Only the lines from the top of the data through the line containing "g=5 to g=6." should be duplicated, exactly as they appear.

━━ Given data

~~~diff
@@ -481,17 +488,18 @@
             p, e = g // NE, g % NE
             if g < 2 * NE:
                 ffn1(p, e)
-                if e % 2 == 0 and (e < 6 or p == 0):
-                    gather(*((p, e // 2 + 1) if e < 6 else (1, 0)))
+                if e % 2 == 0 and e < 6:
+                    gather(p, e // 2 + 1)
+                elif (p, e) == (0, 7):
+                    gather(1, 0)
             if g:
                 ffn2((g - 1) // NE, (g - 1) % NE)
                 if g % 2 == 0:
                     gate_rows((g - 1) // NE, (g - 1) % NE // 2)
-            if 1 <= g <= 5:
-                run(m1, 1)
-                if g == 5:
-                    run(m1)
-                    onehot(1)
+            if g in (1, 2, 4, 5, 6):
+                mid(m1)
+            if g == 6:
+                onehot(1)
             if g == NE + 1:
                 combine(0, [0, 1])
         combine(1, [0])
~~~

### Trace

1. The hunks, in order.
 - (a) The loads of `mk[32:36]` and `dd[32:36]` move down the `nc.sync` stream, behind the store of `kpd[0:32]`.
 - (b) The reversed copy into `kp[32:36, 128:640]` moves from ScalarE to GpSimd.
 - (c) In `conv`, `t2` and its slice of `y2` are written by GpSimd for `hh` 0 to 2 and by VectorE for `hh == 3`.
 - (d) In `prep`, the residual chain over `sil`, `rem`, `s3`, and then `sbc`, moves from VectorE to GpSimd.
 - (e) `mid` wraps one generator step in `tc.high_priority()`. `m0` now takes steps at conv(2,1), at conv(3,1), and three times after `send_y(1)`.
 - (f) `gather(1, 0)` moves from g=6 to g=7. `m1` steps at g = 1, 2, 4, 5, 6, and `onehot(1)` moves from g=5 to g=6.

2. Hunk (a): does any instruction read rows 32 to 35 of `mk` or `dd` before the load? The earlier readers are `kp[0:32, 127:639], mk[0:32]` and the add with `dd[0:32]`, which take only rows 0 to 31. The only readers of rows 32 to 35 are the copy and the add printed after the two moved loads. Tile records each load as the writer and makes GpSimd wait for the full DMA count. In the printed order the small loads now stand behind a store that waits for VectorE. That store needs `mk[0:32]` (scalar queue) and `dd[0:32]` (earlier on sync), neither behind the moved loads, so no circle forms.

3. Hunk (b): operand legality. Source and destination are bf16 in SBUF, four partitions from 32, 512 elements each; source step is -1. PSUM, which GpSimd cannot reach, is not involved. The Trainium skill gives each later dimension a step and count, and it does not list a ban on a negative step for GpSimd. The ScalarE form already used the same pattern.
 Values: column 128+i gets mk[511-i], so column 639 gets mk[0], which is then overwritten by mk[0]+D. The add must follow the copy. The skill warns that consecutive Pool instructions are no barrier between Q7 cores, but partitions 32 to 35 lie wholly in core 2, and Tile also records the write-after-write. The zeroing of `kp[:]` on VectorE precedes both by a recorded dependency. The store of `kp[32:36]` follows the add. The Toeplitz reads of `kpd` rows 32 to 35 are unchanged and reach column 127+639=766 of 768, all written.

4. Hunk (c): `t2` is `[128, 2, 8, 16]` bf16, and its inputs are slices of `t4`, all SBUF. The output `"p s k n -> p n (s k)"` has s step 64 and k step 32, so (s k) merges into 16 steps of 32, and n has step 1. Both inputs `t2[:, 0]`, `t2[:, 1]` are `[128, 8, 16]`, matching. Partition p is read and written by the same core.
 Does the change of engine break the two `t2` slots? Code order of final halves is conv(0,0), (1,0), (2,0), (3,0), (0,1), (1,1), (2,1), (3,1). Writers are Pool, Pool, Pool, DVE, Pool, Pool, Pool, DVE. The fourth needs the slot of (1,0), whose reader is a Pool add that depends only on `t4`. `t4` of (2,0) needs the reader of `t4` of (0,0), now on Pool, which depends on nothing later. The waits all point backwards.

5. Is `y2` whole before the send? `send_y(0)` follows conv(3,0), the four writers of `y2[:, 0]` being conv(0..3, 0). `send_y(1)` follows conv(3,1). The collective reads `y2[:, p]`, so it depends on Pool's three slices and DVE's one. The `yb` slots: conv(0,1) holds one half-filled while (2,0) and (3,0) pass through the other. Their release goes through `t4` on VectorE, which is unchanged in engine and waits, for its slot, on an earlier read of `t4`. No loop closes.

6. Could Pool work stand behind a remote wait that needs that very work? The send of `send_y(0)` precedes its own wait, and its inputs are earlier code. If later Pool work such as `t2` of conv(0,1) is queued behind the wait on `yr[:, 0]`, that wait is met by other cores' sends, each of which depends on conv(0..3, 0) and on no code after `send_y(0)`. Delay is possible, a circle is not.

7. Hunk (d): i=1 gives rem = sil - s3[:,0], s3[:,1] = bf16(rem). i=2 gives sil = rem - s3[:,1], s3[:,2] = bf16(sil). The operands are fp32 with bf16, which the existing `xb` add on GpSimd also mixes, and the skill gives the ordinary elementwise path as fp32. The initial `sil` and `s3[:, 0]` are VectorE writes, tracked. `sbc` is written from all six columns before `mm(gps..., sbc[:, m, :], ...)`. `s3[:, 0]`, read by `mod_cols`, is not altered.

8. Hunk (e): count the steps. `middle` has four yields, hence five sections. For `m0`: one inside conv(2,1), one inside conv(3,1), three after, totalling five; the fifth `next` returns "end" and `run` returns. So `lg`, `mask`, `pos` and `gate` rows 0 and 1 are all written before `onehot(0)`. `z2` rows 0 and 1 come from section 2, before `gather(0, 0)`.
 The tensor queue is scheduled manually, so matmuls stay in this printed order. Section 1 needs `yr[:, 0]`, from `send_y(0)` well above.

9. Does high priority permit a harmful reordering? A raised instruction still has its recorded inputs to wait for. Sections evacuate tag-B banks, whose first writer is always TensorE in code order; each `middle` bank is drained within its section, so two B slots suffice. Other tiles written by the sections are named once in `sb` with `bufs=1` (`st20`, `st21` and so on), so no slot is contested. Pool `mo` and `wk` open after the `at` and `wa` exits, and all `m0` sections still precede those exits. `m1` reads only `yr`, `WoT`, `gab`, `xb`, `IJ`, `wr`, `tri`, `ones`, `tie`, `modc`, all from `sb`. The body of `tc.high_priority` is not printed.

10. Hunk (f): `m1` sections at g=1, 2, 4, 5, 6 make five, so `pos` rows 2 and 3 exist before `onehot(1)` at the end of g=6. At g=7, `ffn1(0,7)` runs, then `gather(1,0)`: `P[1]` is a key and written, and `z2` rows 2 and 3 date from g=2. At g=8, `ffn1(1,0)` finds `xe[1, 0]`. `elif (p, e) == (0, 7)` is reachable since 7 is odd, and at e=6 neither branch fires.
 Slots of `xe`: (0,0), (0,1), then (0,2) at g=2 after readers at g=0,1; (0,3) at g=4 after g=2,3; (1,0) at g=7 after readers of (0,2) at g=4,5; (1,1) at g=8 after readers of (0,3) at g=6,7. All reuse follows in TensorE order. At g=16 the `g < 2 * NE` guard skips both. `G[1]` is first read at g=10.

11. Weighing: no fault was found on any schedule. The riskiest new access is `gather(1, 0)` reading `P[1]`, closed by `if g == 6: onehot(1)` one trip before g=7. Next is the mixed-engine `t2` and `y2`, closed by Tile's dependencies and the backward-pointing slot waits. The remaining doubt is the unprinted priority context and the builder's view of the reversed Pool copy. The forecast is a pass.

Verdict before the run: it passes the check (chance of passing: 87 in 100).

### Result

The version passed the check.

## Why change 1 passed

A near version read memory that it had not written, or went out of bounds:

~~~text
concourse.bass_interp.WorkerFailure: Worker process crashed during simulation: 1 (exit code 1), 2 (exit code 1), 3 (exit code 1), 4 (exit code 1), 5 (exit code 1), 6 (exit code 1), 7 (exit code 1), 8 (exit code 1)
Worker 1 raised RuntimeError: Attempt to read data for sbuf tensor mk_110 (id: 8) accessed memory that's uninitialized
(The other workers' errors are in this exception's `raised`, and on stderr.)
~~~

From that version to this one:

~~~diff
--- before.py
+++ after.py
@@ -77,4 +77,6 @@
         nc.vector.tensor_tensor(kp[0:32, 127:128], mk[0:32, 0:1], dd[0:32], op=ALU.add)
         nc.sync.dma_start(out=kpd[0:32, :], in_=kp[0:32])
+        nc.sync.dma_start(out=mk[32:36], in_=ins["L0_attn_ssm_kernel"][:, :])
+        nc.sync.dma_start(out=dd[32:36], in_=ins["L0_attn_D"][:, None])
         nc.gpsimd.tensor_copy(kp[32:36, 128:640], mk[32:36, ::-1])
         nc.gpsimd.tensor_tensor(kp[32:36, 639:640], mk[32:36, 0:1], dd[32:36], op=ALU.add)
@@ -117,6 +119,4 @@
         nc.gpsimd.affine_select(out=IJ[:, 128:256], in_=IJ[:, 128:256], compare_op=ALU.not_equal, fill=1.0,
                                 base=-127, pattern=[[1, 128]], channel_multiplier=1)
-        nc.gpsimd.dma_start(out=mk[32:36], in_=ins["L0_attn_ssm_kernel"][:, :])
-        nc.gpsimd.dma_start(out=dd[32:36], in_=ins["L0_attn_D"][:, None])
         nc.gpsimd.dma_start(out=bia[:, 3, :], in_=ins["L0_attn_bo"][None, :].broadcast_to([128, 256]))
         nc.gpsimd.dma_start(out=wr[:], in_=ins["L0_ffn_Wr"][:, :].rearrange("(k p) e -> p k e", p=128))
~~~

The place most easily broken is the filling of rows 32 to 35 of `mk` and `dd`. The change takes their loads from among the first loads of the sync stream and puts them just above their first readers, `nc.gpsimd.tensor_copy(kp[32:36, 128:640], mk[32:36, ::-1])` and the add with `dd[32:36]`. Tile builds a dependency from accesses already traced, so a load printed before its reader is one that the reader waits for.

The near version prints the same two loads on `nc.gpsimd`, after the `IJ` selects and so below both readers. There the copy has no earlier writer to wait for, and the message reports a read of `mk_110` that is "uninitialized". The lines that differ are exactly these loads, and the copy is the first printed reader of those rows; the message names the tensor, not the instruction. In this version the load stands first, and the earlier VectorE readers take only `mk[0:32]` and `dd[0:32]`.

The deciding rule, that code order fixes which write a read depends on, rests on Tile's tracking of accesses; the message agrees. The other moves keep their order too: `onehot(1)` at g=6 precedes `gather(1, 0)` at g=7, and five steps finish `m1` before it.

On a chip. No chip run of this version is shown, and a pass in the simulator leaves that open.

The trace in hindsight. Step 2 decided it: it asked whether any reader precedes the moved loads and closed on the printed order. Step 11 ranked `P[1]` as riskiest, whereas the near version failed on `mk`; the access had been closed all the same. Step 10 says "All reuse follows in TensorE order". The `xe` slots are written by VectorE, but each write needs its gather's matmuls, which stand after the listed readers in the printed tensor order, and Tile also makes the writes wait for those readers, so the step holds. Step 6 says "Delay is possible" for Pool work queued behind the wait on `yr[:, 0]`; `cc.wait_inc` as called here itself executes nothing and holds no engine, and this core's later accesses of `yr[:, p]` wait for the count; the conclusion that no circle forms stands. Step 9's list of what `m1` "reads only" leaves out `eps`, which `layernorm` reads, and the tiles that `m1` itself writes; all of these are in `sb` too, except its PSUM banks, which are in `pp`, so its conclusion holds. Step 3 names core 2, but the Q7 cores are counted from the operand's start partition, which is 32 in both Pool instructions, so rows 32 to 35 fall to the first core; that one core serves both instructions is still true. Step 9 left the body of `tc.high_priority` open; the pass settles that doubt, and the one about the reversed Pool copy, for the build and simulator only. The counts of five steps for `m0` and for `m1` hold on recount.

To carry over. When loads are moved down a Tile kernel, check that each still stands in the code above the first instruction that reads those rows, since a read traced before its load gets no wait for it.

━━━━

**Output**:
~~~diff
@@ -481,17 +488,18 @@
             p, e = g // NE, g % NE
             if g < 2 * NE:
                 ffn1(p, e)
-                if e % 2 == 0 and (e < 6 or p == 0):
-                    gather(*((p, e // 2 + 1) if e < 6 else (1, 0)))
+                if e % 2 == 0 and e < 6:
+                    gather(p, e // 2 + 1)
+                elif (p, e) == (0, 7):
+                    gather(1, 0)
             if g:
                 ffn2((g - 1) // NE, (g - 1) % NE)
                 if g % 2 == 0:
                     gate_rows((g - 1) // NE, (g - 1) % NE // 2)
-            if 1 <= g <= 5:
-                run(m1, 1)
-                if g == 5:
-                    run(m1)
-                    onehot(1)
+            if g in (1, 2, 4, 5, 6):
+                mid(m1)
+            if g == 6:
+                onehot(1)
             if g == NE + 1:
                 combine(0, [0, 1])
         combine(1, [0])
~~~

### Trace

1. The hunks, in order.
 - (a) The loads of `mk[32:36]` and `dd[32:36]` move down the `nc.sync` stream, behind the store of `kpd[0:32]`.
 - (b) The reversed copy into `kp[32:36, 128:640]` moves from ScalarE to GpSimd.
 - (c) In `conv`, `t2` and its slice of `y2` are written by GpSimd for `hh` 0 to 2 and by VectorE for `hh == 3`.
 - (d) In `prep`, the residual chain over `sil`, `rem`, `s3`, and then `sbc`, moves from VectorE to GpSimd.
 - (e) `mid` wraps one generator step in `tc.high_priority()`. `m0` now takes steps at conv(2,1), at conv(3,1), and three times after `send_y(1)`.
 - (f) `gather(1, 0)` moves from g=6 to g=7. `m1` steps at g = 1, 2, 4, 5, 6, and `onehot(1)` moves from g=5 to g=6.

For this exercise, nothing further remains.